Toward a Unified Metadata Schema for Ecological Momentary Assessment with Voice-First Virtual Assistants
Chen Chen, Khalil Mrini, Kemeberly Charles, Ella T. Lifset, and Michael Hogarth, Alison A. Moore, Nadir Weibel, Emilia Farcas

TL;DR
This paper introduces a unified metadata schema for ecological momentary assessment (EMA) that leverages voice-first virtual assistants to reduce user burden and improve data collection in natural environments.
Contribution
The paper proposes a novel, flexible metadata schema for EMA questions that enables efficient voice interface deployment without extensive coding, facilitating rapid prototyping.
Findings
Schema supports rendering on multiple voice devices
Enables rule-based question rendering at runtime
Reduces development effort for voice EMA platforms
Abstract
Ecological momentary assessment (EMA) is used to evaluate subjects' behaviors and moods in their natural environments, yet collecting real-time and self-report data with EMA is challenging due to user burden. Integrating voice into EMA data collection platforms through today's intelligent virtual assistants (IVAs) is promising due to hands-free and eye-free nature.
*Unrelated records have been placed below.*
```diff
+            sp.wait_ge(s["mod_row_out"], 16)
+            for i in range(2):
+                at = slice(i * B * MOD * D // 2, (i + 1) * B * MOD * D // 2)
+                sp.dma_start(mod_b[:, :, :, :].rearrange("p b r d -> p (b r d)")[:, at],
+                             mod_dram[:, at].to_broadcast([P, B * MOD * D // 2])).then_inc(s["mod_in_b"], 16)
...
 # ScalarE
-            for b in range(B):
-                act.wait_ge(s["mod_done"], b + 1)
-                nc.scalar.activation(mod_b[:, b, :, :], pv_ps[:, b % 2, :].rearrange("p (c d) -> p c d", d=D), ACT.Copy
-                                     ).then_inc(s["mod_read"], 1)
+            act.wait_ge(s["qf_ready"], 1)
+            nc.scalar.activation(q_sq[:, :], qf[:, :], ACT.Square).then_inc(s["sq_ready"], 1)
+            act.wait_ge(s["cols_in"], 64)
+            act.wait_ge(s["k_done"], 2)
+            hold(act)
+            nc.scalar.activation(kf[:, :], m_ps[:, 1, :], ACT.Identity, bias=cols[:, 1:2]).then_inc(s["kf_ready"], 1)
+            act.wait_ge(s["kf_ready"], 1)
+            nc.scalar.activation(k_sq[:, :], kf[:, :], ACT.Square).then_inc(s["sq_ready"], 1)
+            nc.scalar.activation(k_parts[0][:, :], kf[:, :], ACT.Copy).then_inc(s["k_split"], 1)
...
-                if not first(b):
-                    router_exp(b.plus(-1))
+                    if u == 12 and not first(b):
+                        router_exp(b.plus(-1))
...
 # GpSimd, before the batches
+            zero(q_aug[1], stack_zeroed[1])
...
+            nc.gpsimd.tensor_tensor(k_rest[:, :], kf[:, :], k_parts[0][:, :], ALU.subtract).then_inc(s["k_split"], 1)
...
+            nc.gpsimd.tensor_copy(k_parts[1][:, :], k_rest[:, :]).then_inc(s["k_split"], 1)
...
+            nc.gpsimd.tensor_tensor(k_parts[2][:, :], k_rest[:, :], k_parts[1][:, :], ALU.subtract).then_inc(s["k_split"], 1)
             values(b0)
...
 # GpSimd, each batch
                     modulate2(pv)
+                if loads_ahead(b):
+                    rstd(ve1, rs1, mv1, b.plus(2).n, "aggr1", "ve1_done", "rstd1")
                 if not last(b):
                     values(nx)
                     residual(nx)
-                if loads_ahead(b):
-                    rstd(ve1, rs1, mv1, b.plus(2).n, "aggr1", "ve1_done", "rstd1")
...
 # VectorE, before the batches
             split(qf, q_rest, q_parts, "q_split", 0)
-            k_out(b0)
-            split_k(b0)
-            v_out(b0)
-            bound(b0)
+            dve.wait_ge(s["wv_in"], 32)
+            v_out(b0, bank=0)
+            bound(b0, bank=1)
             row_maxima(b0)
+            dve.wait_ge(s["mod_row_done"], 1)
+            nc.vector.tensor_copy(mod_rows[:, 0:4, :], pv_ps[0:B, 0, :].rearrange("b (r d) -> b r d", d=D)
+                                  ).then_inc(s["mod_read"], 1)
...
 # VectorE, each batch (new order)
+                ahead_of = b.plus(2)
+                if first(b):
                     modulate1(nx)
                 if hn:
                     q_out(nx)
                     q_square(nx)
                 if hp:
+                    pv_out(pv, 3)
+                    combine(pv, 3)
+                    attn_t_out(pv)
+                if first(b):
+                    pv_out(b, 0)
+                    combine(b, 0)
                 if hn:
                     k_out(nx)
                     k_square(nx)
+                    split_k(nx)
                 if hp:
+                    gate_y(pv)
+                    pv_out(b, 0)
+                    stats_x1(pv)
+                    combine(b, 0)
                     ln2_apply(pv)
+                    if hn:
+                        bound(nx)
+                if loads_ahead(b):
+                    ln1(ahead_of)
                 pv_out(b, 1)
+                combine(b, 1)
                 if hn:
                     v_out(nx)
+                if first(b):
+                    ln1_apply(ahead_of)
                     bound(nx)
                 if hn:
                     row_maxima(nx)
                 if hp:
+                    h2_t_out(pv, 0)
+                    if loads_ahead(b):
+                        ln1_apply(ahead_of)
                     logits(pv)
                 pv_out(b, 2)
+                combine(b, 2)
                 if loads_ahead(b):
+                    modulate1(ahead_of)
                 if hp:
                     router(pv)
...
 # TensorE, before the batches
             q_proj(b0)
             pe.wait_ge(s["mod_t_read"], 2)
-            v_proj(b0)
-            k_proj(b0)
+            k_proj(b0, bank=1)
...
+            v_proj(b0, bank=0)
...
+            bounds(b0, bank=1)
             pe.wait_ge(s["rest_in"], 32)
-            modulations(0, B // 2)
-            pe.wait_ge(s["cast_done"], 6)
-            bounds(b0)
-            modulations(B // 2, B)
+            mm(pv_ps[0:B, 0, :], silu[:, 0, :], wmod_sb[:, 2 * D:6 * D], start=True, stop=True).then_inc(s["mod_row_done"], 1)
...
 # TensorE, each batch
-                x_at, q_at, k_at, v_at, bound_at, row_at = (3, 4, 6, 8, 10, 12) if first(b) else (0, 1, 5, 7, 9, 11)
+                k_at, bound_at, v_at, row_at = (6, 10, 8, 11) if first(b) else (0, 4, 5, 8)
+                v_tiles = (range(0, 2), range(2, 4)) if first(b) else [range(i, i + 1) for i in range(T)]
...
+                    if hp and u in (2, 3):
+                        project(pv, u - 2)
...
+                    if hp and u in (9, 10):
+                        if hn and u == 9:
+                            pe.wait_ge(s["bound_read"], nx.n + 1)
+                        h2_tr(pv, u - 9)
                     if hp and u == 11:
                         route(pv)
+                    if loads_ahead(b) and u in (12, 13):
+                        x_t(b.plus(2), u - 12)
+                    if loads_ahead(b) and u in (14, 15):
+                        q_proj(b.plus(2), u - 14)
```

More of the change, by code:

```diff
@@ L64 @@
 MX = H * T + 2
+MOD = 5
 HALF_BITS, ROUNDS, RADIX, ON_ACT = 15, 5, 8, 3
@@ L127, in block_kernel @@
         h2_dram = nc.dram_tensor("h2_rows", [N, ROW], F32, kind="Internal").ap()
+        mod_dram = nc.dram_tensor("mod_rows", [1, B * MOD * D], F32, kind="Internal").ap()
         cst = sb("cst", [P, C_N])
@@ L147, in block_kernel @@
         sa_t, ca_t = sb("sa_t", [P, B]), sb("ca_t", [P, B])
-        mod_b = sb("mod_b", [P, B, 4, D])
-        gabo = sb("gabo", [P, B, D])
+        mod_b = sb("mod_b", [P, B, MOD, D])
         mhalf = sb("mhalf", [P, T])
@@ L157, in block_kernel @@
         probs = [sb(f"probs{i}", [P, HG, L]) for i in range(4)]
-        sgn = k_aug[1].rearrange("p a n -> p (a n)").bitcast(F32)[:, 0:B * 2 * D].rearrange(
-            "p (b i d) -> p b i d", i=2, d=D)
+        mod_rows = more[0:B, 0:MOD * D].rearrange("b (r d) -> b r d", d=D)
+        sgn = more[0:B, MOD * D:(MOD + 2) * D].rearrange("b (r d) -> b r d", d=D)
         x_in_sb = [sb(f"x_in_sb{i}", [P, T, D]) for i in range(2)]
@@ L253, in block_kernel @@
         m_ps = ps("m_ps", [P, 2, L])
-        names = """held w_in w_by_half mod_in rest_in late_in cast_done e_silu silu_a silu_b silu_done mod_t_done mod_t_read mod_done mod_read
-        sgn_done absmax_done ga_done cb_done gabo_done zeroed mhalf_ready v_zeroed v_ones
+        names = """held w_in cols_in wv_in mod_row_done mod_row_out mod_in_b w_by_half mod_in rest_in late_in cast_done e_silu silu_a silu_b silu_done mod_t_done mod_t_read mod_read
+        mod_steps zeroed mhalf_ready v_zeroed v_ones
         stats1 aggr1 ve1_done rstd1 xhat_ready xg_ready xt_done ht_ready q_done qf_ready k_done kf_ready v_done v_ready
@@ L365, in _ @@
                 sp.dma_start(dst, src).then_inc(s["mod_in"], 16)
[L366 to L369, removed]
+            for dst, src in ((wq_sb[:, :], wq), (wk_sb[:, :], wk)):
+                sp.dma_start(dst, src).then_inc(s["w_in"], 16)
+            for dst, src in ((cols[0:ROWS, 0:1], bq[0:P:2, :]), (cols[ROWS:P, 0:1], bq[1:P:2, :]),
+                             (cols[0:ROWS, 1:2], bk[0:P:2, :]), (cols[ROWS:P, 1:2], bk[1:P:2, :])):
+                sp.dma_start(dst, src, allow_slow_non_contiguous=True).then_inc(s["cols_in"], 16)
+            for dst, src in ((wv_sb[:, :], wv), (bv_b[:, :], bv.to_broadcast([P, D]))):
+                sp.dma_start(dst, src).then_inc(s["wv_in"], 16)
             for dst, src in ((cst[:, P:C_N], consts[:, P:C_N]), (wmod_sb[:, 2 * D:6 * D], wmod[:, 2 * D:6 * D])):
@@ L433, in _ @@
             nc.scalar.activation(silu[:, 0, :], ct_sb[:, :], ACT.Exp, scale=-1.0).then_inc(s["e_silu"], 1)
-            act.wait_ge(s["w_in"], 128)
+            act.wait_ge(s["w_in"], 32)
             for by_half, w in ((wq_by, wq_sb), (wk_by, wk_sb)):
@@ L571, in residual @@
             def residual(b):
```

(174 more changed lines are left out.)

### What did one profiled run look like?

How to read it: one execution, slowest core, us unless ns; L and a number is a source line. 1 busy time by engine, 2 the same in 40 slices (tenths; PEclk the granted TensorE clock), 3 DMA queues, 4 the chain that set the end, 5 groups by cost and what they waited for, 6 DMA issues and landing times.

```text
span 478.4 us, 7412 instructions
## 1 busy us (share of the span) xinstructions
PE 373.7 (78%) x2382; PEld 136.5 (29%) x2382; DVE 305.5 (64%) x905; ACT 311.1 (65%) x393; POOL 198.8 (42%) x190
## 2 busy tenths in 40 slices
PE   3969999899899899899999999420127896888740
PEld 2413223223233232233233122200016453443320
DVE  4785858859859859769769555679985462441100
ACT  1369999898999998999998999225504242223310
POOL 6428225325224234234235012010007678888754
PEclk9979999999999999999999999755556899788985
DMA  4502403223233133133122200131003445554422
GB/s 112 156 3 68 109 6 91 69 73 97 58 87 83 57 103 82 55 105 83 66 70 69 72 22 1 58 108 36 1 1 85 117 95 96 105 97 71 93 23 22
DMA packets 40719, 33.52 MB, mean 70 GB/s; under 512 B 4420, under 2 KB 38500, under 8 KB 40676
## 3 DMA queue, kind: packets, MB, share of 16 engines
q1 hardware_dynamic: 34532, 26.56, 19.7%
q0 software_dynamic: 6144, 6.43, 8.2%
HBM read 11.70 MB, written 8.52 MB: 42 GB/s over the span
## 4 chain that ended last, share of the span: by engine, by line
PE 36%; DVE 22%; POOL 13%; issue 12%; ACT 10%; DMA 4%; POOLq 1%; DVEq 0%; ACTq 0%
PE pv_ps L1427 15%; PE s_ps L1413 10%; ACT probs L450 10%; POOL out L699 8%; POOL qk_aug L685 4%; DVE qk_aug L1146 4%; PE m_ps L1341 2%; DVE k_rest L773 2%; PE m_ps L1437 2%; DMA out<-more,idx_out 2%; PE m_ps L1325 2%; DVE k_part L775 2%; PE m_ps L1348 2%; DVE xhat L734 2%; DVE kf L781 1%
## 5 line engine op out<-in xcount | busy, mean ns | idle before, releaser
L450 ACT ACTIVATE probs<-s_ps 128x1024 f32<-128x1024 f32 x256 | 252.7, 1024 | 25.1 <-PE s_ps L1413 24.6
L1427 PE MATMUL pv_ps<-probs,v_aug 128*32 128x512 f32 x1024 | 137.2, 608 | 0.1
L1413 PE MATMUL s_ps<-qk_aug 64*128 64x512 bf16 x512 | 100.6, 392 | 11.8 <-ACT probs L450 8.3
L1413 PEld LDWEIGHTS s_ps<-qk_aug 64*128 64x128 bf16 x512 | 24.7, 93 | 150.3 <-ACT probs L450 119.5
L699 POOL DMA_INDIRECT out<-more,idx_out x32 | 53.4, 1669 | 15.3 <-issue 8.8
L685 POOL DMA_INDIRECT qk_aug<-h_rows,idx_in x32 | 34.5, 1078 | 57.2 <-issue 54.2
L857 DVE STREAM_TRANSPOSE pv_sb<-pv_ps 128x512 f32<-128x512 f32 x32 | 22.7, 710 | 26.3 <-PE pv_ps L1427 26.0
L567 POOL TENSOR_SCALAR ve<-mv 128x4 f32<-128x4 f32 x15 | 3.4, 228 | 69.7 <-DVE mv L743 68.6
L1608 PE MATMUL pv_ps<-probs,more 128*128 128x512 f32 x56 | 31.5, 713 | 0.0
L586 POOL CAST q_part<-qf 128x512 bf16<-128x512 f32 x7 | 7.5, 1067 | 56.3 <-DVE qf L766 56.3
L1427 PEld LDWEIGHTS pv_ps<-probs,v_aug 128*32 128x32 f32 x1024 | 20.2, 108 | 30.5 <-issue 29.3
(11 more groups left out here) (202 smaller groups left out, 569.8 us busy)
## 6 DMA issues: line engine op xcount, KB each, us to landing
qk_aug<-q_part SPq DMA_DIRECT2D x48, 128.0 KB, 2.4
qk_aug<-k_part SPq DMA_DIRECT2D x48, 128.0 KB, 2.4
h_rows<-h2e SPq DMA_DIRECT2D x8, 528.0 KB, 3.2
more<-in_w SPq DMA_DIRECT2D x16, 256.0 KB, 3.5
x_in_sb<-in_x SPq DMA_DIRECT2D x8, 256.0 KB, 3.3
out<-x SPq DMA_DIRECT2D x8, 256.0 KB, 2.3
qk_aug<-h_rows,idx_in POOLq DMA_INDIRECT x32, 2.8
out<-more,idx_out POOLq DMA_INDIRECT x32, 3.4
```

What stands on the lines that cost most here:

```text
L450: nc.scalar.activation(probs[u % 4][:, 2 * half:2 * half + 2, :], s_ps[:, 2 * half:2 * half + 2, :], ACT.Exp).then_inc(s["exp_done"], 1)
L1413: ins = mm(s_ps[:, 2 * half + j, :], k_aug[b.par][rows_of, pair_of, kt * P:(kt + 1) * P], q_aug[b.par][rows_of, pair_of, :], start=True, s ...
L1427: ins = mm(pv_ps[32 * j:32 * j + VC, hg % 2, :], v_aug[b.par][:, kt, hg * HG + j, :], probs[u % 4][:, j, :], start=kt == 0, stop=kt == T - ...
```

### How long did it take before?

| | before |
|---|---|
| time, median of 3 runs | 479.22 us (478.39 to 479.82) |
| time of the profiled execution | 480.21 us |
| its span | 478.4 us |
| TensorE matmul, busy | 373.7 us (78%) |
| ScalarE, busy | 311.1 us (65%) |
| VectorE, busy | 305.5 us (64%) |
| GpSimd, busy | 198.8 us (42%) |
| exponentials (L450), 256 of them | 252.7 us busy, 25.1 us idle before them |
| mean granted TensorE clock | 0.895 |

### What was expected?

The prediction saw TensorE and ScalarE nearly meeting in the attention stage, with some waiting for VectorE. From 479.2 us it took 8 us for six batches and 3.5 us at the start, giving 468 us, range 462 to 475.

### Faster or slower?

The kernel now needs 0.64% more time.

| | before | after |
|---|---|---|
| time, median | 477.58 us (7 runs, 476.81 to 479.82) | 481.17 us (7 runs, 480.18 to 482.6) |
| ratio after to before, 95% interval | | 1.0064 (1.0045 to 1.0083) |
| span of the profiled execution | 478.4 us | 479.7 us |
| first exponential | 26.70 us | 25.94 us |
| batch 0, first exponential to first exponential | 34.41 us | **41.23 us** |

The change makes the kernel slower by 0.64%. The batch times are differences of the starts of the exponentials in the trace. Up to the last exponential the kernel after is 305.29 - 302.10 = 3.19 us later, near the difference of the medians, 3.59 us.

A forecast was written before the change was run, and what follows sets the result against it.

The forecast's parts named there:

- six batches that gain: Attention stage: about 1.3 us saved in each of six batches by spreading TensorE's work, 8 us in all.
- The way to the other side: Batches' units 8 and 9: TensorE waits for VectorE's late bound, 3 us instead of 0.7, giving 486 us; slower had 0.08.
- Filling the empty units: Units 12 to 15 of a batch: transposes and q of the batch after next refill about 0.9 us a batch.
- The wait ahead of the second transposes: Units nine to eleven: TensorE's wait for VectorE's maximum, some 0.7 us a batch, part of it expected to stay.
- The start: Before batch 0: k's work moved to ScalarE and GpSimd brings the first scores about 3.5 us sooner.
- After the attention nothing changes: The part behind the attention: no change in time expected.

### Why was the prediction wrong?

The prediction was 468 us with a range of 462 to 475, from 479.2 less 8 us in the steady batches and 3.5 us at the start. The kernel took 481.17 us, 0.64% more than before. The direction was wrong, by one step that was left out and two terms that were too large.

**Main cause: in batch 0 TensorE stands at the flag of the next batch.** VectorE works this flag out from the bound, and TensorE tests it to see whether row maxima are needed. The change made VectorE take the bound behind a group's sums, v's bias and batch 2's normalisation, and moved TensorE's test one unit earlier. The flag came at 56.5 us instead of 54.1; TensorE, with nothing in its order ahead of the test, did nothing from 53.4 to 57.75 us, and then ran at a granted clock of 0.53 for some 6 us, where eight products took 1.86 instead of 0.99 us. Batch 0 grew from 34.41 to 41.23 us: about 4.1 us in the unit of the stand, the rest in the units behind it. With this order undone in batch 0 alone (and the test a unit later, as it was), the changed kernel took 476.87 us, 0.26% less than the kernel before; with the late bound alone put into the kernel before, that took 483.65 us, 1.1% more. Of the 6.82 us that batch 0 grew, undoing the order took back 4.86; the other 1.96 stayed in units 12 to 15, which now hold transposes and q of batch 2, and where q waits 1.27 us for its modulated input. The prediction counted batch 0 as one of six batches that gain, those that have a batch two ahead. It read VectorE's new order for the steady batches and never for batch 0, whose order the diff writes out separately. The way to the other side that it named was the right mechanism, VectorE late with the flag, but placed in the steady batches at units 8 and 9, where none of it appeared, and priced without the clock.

However, efficiently managing conversations and EMAs is non-trivial and time consuming due to the ambiguity of the voice input. We approach this problem by rethinking the data modeling of EMA questions and what is needed to deploy them on voice-first user interfaces. We propose a unified metadata schema that models EMA questions and the necessary attributes to effectively and efficiently integrate voice as a new EMA modality. Our schema allows user experience researchers to write simple rules that can be rendered at run-time,…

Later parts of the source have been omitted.